Compassion-A key to innovation: What promotes and what prevents innovation in organizations?

Front Psychol. 2023 Feb 27:14:1058544. doi: 10.3389/fpsyg.2023.1058544. eCollection 2023.

Abstract

Innovation is crucial for the survival and wellbeing of organizations in volatile, rapidly changing societies. However, the role of profound human capability, compassion, and innovation has not been adequately investigated. This article sets out to explore the factors preventing and promoting innovation in organizations, asking how compassion is connected to these factors, and how compassion could boost innovation. We approach innovation as a complicated multilevel phenomenon, emerging from interactions between individuals and the work context. Our view of compassion includes both compassion and copassion-responding both to the suffering and joy of others. Our material was collected from nine focus group interviews, organized in Finland in 2017, in private, public, and third-sector organizations. The material was analyzed by two researchers, using an adapted grounded theory methodology. We found four core factors capable of either promoting or preventing innovation: (1) the strategy and structures of the organization, (2) resources, especially time, (3) working culture; and (4) the dynamics of interaction between individuals and the community.
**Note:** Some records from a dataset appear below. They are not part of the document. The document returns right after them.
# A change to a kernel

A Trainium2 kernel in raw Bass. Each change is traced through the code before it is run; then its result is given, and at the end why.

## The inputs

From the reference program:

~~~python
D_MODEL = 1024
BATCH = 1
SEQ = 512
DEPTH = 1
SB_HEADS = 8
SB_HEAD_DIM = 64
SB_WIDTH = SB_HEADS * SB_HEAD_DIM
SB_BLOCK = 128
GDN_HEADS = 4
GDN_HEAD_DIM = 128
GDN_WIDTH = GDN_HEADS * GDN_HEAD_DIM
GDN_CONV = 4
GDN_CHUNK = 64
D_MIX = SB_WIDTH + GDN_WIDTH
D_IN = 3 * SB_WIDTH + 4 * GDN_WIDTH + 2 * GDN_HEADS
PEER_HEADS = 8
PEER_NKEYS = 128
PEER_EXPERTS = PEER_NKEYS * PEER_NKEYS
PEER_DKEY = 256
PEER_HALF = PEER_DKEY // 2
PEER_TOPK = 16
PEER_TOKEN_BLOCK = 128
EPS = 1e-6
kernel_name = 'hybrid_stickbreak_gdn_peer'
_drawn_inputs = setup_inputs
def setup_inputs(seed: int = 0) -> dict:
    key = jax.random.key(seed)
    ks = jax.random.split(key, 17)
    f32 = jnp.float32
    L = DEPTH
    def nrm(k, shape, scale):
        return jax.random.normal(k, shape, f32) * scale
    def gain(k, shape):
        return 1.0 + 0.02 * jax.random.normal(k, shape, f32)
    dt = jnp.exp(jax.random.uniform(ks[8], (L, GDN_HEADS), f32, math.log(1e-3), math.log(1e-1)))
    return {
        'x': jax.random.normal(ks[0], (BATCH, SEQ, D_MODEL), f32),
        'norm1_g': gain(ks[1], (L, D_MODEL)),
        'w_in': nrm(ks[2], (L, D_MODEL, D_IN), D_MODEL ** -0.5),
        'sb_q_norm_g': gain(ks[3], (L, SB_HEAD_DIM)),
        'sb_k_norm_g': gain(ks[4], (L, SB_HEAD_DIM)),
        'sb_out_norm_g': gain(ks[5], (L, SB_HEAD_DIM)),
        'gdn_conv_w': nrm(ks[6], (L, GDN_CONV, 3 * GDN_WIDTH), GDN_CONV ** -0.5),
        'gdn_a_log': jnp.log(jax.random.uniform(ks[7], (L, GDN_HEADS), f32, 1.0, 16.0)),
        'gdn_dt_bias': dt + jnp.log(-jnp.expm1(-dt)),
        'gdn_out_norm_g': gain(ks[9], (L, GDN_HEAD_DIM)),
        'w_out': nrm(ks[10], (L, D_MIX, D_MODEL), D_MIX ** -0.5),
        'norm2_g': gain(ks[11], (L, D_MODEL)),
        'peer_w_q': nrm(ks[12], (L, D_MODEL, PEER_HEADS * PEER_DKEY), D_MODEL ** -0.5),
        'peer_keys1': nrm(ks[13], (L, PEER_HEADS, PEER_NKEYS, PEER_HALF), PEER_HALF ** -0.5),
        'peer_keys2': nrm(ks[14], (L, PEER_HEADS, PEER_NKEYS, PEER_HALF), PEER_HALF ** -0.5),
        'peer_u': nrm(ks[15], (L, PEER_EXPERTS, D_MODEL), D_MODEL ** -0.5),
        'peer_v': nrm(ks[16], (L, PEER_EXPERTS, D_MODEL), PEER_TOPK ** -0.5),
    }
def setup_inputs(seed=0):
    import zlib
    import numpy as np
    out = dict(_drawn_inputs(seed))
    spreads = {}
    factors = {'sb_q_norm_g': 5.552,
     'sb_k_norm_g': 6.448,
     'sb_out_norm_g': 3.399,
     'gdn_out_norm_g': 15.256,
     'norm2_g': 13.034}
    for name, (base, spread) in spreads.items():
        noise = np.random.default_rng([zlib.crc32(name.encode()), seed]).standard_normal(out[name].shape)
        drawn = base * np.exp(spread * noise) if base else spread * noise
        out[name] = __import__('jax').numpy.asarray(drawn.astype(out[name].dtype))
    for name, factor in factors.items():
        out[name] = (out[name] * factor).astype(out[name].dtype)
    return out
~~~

Our key conclusion, fruitful to theorizing both innovation and compassion, is that for innovation to flourish, compassion is to be cultivated throughout an organization. It is not a single variable or practice, and it is in many ways in a key position regarding innovation: the existence of it promotes innovation, but the lack of it prevents innovation. Thus, organizations aiming for innovation should seek multifaceted understanding and skills in compassion.

Keywords: compassion; innovation; organization; organizational culture; qualitative study; workplace.